▶ [Task requirements] Repeat exactly, and only, the lines of the material below from the one that contains "11. Weighing. No" through its final line.

▶ [Information provided]
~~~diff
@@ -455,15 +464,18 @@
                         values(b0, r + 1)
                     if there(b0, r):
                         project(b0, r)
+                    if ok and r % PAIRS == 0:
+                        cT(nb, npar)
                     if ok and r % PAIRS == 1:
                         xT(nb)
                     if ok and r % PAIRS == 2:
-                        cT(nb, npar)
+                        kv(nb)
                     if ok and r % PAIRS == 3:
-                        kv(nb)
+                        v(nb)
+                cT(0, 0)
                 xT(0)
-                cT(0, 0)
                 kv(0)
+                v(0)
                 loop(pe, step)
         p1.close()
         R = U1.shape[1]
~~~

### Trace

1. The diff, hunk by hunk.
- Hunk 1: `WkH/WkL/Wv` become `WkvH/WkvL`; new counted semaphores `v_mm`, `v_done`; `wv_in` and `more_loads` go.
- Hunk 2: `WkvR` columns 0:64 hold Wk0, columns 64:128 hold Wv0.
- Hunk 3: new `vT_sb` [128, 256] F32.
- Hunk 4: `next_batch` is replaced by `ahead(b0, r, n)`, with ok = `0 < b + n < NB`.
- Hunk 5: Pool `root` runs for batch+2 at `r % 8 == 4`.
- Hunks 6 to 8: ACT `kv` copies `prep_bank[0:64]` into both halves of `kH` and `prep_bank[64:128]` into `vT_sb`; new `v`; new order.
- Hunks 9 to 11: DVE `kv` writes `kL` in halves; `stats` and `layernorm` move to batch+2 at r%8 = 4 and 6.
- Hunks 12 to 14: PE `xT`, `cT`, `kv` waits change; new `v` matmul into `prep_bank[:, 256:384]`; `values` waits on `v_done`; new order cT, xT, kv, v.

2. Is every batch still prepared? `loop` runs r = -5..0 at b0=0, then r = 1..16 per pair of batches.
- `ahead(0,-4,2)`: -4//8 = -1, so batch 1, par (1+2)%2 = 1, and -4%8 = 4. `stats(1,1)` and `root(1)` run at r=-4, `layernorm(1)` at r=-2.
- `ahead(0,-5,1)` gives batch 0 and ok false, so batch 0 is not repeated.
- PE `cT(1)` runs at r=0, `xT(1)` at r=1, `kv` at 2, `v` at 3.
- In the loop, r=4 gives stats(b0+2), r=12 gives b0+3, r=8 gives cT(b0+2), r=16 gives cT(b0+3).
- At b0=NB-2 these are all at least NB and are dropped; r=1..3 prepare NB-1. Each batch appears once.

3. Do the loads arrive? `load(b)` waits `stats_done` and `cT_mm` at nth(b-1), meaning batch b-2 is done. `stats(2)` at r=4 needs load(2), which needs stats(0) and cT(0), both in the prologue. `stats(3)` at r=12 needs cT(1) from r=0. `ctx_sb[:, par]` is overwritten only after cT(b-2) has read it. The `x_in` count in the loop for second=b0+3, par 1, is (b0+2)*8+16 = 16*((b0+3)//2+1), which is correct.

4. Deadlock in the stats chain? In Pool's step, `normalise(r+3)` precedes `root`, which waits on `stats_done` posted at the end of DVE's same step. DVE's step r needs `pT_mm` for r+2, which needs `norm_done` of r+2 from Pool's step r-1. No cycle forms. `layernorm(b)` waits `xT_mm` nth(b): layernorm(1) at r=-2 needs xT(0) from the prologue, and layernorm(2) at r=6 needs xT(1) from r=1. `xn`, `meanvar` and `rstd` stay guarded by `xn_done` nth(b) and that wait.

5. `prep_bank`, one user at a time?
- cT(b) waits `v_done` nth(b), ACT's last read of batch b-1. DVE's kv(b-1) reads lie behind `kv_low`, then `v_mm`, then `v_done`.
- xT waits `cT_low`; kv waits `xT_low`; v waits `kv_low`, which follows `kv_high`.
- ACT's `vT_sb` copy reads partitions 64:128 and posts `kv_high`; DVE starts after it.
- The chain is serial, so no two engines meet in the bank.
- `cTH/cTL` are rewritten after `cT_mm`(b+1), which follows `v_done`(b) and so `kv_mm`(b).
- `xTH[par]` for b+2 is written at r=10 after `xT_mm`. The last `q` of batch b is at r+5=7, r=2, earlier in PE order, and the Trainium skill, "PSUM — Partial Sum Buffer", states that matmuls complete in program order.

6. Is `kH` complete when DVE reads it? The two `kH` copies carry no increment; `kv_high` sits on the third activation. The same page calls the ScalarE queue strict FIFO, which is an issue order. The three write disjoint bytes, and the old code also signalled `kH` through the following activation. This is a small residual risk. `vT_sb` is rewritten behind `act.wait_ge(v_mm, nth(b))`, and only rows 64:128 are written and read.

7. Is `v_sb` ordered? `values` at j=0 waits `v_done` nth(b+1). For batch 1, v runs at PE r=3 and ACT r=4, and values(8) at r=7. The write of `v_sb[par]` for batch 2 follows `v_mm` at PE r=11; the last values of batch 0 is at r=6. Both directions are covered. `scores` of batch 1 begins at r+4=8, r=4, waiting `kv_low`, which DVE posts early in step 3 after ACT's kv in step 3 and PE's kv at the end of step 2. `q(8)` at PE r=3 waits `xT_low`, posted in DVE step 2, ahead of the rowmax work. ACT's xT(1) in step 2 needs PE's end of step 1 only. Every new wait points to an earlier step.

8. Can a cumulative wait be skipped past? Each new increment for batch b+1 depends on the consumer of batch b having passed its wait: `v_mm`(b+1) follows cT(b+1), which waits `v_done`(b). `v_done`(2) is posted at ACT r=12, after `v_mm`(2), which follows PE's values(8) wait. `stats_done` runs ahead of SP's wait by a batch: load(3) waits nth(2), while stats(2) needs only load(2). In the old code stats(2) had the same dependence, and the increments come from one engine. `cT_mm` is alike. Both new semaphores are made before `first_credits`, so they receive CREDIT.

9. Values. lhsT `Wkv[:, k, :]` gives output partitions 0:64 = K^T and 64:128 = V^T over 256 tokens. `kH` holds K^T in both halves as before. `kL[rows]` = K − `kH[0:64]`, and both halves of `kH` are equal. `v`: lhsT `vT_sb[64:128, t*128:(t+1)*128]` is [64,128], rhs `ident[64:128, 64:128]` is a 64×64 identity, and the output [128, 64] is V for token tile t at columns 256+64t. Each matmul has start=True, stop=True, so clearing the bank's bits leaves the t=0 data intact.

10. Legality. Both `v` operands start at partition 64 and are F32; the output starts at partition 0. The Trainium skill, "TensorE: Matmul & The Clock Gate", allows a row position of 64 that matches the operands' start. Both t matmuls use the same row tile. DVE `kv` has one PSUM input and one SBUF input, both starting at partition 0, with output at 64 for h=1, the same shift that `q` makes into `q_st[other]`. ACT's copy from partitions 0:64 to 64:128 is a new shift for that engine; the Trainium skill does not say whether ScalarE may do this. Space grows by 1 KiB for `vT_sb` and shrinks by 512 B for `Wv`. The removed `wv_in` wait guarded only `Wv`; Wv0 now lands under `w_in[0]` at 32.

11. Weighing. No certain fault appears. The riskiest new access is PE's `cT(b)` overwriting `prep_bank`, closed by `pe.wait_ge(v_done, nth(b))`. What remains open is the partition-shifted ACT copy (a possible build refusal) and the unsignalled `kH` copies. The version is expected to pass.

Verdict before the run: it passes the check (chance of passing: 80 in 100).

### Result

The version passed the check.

▶ [Exercise answer]
11. Weighing. No certain fault appears. The riskiest new access is PE's `cT(b)` overwriting `prep_bank`, closed by `pe.wait_ge(v_done, nth(b))`. What remains open is the partition-shifted ACT copy (a possible build refusal) and the unsignalled `kH` copies. The version is expected to pass.

Verdict before the run: it passes the check (chance of passing: 80 in 100).

### Result

The version passed the check.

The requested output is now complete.